*INSTRUCTIONS FOR THE TASK:* Please copy each line of the records below that holds the word "range".

*DATA RECORDS:*
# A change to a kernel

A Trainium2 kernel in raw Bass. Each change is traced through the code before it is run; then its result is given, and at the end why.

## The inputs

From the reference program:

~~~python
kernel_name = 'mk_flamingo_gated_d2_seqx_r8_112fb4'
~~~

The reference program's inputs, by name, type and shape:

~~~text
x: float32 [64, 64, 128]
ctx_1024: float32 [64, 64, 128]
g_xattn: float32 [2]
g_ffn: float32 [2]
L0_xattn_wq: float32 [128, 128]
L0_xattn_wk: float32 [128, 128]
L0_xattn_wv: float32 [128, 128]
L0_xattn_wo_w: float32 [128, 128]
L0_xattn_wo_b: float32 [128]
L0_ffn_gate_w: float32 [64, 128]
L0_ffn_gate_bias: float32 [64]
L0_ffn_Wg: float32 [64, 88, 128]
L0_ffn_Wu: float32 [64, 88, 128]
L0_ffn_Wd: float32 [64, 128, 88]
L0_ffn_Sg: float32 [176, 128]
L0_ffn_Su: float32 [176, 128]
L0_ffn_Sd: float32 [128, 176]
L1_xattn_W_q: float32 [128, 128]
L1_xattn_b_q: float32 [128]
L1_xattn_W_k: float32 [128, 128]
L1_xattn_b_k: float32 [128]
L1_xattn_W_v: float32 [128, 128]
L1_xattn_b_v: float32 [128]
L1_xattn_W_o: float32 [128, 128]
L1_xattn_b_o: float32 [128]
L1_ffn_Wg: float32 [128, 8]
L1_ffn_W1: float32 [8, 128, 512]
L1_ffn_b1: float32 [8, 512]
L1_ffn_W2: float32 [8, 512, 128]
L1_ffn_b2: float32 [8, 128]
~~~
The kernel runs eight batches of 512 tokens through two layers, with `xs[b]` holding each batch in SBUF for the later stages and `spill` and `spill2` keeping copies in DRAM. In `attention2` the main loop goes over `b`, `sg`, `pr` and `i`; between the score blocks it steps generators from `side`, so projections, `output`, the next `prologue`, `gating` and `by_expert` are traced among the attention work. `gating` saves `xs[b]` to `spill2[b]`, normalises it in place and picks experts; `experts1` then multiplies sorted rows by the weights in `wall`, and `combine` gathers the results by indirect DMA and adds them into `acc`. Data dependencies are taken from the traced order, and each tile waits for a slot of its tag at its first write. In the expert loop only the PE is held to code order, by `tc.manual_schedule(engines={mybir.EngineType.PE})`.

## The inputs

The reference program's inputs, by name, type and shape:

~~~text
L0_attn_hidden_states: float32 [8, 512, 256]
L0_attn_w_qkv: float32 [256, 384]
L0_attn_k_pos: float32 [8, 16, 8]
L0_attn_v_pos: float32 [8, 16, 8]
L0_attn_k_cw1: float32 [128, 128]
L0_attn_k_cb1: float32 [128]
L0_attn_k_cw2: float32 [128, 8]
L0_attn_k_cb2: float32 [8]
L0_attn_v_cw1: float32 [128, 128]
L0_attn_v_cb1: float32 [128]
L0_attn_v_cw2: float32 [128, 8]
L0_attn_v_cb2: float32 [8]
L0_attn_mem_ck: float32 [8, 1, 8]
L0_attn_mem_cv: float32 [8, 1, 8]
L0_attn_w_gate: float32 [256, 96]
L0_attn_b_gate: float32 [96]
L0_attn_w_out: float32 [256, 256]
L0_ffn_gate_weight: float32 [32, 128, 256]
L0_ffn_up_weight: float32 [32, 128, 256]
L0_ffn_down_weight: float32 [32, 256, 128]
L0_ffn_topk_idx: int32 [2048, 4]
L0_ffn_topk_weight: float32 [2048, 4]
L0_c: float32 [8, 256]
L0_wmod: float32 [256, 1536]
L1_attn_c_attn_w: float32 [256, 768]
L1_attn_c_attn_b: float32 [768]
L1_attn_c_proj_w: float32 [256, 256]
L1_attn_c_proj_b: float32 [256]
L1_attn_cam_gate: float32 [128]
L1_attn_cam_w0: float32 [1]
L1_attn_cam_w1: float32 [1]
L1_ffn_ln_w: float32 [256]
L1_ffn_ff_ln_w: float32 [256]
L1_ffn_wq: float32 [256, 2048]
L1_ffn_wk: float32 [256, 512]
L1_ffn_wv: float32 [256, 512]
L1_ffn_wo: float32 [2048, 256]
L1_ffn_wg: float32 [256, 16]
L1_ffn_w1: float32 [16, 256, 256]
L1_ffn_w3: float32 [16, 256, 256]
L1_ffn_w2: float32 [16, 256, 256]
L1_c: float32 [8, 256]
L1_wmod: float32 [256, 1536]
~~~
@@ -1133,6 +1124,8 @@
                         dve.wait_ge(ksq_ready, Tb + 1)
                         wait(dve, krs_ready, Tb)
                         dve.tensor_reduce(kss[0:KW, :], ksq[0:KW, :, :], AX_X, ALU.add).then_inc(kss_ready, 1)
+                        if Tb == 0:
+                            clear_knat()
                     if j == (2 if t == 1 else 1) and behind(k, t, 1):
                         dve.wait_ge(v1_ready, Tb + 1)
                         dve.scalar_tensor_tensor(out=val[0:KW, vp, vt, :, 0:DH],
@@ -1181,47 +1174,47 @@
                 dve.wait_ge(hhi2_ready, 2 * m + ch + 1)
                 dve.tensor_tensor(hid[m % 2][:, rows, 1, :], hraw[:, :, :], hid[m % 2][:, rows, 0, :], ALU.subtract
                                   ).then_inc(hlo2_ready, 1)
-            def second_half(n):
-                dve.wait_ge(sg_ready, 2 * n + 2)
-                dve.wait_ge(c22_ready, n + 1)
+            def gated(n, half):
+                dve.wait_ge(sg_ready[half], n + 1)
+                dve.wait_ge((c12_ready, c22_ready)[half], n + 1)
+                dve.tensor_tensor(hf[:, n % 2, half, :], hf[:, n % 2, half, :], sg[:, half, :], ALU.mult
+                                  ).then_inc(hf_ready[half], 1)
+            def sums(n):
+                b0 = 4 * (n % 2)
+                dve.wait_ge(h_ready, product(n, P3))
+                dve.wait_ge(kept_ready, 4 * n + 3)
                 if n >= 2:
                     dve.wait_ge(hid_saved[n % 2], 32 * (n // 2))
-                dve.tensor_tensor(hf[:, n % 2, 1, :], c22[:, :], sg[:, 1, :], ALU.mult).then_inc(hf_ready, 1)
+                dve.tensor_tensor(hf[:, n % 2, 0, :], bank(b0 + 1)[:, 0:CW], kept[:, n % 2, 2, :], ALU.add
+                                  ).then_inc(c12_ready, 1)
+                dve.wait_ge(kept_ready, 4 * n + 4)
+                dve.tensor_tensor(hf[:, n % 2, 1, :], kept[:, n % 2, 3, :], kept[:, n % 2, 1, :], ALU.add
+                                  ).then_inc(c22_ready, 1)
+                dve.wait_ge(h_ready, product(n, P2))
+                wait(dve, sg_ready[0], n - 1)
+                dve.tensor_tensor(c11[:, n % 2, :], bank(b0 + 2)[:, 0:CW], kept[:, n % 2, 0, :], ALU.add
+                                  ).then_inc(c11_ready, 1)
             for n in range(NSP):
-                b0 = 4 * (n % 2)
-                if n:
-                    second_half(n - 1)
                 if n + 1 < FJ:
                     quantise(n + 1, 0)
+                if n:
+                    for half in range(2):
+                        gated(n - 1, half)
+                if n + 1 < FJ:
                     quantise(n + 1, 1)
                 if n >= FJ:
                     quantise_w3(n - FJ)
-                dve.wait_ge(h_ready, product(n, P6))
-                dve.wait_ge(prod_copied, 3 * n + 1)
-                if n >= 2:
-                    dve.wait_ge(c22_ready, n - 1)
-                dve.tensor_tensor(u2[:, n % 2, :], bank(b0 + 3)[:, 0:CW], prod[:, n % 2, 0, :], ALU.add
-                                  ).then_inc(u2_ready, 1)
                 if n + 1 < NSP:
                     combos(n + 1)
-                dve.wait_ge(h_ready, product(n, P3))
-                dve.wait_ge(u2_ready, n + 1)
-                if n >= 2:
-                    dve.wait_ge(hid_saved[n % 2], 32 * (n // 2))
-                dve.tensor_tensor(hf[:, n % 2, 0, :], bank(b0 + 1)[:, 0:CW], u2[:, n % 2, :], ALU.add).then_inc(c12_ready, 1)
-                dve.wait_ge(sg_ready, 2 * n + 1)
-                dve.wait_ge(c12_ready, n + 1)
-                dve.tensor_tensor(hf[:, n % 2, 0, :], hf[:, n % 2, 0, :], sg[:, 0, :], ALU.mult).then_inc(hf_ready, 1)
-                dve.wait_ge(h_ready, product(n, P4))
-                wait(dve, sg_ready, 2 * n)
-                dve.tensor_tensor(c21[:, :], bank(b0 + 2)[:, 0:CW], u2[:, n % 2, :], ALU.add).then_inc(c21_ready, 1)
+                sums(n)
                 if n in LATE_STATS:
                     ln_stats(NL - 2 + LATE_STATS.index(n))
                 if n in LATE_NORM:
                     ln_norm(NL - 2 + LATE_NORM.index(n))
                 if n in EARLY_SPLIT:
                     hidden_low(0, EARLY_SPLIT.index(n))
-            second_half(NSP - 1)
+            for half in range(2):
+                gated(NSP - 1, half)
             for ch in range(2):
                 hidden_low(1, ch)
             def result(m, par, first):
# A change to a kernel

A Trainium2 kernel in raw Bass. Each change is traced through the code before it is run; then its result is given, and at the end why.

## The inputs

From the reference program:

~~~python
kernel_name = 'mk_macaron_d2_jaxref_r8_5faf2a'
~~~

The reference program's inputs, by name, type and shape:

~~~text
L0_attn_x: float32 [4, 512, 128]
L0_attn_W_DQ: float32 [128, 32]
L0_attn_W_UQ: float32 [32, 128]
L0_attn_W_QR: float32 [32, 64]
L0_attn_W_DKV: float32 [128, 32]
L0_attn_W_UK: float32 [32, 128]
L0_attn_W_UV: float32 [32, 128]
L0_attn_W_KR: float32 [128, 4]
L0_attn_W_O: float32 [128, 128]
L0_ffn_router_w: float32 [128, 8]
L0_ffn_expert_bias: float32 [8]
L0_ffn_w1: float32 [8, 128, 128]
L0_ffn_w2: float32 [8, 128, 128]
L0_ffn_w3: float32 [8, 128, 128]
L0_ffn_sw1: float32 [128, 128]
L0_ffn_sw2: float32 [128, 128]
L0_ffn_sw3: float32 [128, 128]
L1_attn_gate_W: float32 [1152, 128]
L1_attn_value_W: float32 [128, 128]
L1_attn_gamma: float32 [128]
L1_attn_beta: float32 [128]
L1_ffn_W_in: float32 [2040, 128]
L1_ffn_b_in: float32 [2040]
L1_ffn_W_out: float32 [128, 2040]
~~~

*SOLUTION FOR THIS PROBLEM:*
             for n in range(NSP):
+                    for half in range(2):
+            for half in range(2):
             for ch in range(2):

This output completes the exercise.